Стало быть, в тюремном одиночестве человек, если он владеет своими нервами, может порой мыслить на уровне чистой высокой трагедии. Правда, в одиночестве, погрузившись в размышления, человек может незаметно для себя увлечься и некими абстрактными понятиями, за которыми скрывается доступная людям реальность. Такова была обуревавшая меня в секретной тюрьме жажда бессмертия.

Если бы я был религиозен, я бы обрадовался, что «жив чувством соприкосновения таинственным мирам иным» — как говорил русский инок у Достоевского. Не было этого. К сожалению. Несмотря на то, что человек в тюрьме причастен к тайнам бытия больше, чем в повседневной сутолоке.

Я думаю, что страстная воля к бессмертию, томившая душу в одиночном заключении, была и выражением тоски по жизни во всем ее величии и красоте, была вместе с тем игрой ума и защитной реакцией в застенке.
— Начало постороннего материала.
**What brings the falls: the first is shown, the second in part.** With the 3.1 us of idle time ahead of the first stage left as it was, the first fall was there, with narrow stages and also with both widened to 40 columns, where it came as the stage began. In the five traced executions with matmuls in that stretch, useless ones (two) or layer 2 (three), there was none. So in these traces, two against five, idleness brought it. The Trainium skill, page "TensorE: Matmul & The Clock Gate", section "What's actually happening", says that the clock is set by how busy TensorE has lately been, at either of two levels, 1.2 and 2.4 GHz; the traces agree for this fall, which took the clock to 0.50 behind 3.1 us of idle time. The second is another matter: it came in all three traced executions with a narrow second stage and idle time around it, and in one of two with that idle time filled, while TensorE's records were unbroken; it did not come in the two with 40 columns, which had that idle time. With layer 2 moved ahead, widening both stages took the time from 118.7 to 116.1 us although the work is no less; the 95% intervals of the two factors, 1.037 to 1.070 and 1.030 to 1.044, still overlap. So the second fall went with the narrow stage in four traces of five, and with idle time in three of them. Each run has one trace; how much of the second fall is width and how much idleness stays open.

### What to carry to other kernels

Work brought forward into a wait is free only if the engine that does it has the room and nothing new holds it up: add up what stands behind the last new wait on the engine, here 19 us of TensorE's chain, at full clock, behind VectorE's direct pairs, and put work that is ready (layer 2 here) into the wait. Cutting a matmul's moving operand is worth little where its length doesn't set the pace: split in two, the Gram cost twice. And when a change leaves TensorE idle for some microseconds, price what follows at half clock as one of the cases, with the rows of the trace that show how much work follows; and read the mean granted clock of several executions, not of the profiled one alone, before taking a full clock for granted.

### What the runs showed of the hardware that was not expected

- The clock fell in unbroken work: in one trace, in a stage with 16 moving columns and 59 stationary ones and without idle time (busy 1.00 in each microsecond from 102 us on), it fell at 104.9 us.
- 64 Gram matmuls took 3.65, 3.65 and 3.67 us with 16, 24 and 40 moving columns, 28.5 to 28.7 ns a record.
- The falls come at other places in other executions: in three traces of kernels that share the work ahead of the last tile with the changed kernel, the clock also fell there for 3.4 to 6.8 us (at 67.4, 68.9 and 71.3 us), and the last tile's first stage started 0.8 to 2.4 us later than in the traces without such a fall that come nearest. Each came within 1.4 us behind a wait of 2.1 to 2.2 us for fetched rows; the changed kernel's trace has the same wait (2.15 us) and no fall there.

С этой точки зрения мои попытки в тюрьме выразить в словах мечты о бессмертии — форма поисков выхода из тупика.

…Итак, рассказ о тюремном тупике, начатый зловещим изречением «Змея есть змея, тюрьма есть тюрьма» и посвященный в значительной своей части опасным сторонам пребывания в особорежимной тюрьме, — я заканчиваю рассуждением о высокой трагедии и общечеловеческой радости.

Такой ход повествования отражает развитие моего душевного мира во время долгого пребывания в Сухановской тюрьме. Тюремщики вряд ли были способны понять, каким образом эпитет «особая» может приобрести иной смысл, чем тот зловещий, который они ему придавали. Действительно, рассказывая о моих мечтаниях в одиночке, я описываю особое состояние, но не состояние деградации, которого добивались тюремщики, а наоборот, поиски выхода из тупика. Правда, мечты о бессмертии могли быть и формой бегства от страшной действительности. Все дело в том, что бежать от нее нельзя было. Скрыться от действительности было невозможно потому, что тюрьма была частью страны (я уже писал об этом). Сухановская тюрьма с ее условиями существования, губительными для личности, была по своей сути типичной для страны и эпохи. Эти анормальные условия не могли бы стать реальностью, если бы эту тюрьму не породил античеловечный режим того времени.

Мои размышления в одиночке были не только поисками выхода из тюремного тупика, но и поисками выхода из огромного лабиринта обмана и самообмана.